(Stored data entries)
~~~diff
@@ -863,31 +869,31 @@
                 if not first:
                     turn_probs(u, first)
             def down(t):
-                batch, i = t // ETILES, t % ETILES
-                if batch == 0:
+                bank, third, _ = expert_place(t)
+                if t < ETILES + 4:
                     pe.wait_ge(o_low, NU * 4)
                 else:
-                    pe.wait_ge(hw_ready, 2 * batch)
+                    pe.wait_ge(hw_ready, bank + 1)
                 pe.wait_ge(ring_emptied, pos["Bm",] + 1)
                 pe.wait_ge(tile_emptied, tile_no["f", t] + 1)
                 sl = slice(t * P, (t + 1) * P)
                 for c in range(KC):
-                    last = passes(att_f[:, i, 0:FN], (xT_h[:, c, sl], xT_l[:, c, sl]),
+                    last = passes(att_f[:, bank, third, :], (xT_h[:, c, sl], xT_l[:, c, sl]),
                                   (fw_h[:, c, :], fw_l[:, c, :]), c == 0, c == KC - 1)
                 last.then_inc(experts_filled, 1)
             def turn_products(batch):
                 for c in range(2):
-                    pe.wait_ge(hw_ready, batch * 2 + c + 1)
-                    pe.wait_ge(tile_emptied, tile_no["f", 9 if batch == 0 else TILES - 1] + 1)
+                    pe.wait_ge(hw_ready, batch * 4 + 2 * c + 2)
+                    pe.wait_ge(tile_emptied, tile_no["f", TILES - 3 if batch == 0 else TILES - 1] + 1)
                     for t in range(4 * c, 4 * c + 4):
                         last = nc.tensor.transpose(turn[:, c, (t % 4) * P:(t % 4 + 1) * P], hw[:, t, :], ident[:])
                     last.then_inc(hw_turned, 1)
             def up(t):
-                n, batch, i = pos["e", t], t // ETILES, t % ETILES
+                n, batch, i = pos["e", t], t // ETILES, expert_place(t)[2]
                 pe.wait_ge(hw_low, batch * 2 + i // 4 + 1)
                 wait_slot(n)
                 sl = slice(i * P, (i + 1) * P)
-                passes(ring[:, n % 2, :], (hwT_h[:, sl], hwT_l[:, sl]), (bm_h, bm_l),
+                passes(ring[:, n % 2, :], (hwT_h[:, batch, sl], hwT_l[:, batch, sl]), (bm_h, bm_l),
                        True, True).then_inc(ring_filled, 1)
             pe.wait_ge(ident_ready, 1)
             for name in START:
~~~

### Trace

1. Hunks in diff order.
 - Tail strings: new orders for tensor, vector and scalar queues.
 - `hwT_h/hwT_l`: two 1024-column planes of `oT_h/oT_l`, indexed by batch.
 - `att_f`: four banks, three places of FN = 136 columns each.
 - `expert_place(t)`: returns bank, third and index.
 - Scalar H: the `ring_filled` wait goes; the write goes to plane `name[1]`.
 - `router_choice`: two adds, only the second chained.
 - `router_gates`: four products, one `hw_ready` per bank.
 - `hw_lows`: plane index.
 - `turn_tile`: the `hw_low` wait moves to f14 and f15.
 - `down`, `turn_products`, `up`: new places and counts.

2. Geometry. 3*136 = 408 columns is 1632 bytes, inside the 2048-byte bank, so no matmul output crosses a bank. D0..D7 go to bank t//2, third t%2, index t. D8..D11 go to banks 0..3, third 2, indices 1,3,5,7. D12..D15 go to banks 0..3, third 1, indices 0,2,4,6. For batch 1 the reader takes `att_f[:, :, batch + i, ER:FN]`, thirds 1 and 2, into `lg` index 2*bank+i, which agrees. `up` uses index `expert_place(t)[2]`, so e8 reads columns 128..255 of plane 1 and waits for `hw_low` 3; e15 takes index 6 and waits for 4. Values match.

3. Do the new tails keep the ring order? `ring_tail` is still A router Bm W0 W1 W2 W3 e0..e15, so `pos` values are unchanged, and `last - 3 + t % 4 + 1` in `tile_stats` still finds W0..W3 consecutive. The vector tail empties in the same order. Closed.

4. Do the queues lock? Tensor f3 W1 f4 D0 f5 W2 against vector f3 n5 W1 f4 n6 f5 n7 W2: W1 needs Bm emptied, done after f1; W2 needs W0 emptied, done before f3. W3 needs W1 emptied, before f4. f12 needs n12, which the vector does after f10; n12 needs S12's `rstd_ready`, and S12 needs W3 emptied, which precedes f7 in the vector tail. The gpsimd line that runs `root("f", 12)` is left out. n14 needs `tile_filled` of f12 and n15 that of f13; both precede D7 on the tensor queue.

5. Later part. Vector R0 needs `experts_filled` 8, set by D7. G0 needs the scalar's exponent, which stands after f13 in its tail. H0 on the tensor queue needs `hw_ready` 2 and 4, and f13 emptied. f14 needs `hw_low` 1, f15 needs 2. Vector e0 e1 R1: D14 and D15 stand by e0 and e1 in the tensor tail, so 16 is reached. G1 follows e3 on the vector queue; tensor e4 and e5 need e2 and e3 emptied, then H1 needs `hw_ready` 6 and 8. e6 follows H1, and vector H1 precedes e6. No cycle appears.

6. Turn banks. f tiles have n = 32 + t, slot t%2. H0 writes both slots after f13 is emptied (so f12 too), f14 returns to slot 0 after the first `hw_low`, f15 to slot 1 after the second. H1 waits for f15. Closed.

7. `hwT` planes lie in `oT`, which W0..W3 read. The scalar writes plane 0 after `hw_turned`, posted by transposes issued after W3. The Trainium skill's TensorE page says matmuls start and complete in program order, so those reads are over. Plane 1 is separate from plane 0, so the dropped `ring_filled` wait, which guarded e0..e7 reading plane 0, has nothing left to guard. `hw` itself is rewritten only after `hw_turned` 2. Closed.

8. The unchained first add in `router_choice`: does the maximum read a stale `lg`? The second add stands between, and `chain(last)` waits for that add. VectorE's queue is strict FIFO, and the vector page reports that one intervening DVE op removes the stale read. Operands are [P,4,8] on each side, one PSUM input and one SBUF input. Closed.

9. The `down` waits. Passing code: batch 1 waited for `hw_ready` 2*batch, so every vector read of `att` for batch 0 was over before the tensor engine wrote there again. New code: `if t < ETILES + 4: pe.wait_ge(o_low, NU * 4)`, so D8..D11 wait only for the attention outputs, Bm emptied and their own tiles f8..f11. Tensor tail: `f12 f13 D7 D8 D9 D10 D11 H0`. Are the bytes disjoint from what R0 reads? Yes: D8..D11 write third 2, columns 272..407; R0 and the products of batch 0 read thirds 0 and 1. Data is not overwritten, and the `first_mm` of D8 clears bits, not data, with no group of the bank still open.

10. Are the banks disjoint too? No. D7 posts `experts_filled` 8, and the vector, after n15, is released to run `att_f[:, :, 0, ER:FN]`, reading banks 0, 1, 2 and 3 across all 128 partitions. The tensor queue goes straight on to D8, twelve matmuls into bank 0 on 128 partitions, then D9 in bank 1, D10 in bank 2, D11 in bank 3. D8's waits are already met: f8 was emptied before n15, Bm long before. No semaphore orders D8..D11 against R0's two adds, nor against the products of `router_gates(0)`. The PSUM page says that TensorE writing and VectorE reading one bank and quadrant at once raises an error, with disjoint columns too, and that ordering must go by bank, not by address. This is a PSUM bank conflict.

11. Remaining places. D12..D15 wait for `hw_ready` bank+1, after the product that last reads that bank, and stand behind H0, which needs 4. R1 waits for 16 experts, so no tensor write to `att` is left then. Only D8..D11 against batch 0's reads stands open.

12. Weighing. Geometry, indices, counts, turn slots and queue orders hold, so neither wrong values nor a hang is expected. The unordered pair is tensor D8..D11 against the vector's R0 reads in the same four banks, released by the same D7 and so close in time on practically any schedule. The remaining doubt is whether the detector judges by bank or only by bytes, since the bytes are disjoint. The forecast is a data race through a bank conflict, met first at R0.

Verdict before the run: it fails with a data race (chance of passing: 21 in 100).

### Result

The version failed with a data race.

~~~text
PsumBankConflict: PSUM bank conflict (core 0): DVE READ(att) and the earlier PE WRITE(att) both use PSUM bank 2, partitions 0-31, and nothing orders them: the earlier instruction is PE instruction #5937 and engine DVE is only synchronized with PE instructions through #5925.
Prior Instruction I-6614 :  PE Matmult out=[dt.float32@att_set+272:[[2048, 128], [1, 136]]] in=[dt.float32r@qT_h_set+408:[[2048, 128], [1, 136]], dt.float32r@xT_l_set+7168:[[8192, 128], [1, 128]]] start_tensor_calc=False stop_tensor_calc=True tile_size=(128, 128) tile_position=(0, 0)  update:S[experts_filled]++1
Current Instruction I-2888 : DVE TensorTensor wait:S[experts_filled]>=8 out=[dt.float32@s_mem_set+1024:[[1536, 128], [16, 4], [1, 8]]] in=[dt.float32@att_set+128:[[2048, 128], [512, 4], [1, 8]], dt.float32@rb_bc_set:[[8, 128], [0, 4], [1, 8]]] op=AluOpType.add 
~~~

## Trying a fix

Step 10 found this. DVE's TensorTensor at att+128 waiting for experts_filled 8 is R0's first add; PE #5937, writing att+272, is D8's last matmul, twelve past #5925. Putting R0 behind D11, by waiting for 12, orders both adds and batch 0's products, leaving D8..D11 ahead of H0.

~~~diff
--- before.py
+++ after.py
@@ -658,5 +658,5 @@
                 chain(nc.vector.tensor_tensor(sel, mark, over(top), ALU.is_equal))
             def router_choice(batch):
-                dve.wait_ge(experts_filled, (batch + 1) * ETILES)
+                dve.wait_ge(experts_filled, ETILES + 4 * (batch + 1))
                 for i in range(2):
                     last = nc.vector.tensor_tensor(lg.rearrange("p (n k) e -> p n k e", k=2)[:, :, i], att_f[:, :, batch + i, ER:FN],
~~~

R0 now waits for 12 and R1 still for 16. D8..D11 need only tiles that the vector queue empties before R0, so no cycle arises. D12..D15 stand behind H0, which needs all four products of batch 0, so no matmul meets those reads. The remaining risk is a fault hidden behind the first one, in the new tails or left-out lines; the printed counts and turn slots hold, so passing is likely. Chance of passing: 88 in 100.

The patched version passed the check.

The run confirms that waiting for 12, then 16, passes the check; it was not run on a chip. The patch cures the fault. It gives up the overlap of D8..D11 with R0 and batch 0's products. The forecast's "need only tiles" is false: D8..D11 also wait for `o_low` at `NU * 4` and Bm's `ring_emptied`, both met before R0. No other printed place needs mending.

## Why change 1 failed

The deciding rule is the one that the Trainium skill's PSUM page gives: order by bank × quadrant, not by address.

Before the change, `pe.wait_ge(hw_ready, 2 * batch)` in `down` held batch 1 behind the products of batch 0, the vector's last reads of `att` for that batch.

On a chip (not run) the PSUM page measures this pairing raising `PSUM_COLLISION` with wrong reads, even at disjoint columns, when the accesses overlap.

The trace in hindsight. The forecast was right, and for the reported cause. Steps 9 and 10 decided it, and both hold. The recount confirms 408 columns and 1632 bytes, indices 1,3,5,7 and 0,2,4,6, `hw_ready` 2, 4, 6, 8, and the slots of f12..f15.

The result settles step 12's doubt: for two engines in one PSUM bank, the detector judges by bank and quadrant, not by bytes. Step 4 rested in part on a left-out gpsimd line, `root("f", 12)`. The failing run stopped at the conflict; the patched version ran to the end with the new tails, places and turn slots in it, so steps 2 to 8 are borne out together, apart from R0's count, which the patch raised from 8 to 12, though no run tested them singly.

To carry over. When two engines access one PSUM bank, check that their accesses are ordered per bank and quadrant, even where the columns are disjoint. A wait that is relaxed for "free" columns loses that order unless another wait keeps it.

* Work task
Of all the entries above, repeat only the lines from the line that has "four products, one" to the line that has "places and counts.", both lines included, exactly.

* Result below
 - `router_gates`: four products, one `hw_ready` per bank.
 - `hw_lows`: plane index.
 - `turn_tile`: the `hw_low` wait moves to f14 and f15.
 - `down`, `turn_products`, `up`: new places and counts.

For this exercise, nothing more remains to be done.